**AIM OF THE TASK:** Below are records; output exactly the lines from the one with "for four tiles." through their final line.
◆ ◆ ◆ ◆ ◆ ◆ ◆
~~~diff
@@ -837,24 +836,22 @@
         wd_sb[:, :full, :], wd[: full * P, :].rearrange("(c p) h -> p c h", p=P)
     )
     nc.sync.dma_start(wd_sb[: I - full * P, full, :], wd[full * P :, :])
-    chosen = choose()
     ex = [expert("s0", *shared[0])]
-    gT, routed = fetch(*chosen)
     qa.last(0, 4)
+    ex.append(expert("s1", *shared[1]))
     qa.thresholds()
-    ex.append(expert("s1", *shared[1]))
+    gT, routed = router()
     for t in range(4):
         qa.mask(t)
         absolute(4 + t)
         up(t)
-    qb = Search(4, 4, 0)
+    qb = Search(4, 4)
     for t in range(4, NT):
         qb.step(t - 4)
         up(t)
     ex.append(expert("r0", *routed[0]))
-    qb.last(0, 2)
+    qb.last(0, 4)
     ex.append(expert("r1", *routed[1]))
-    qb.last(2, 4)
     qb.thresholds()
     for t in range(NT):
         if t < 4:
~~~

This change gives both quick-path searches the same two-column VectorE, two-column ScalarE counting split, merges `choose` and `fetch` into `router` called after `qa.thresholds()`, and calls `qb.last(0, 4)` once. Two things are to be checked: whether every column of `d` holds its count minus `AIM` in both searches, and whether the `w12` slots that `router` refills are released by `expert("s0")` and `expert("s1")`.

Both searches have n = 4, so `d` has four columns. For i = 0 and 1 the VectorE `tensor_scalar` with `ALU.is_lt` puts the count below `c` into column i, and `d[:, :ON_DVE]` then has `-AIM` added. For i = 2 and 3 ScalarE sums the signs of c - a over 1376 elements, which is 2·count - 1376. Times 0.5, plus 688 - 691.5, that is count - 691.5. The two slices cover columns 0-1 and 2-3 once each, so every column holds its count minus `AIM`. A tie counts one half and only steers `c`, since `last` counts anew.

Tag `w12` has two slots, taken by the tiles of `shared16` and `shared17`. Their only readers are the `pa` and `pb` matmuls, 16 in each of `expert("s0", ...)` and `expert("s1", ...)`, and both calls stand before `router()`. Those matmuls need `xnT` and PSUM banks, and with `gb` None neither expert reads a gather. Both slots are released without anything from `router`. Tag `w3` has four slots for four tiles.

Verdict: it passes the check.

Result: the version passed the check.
◆ ◆ ◆ ◆ ◆ ◆ ◆
**WRITTEN ANSWER:**
Tag `w12` has two slots, taken by the tiles of `shared16` and `shared17`. Their only readers are the `pa` and `pb` matmuls, 16 in each of `expert("s0", ...)` and `expert("s1", ...)`, and both calls stand before `router()`. Those matmuls need `xnT` and PSUM banks, and with `gb` None neither expert reads a gather. Both slots are released without anything from `router`. Tag `w3` has four slots for four tiles.

Verdict: it passes the check.

Result: the version passed the check.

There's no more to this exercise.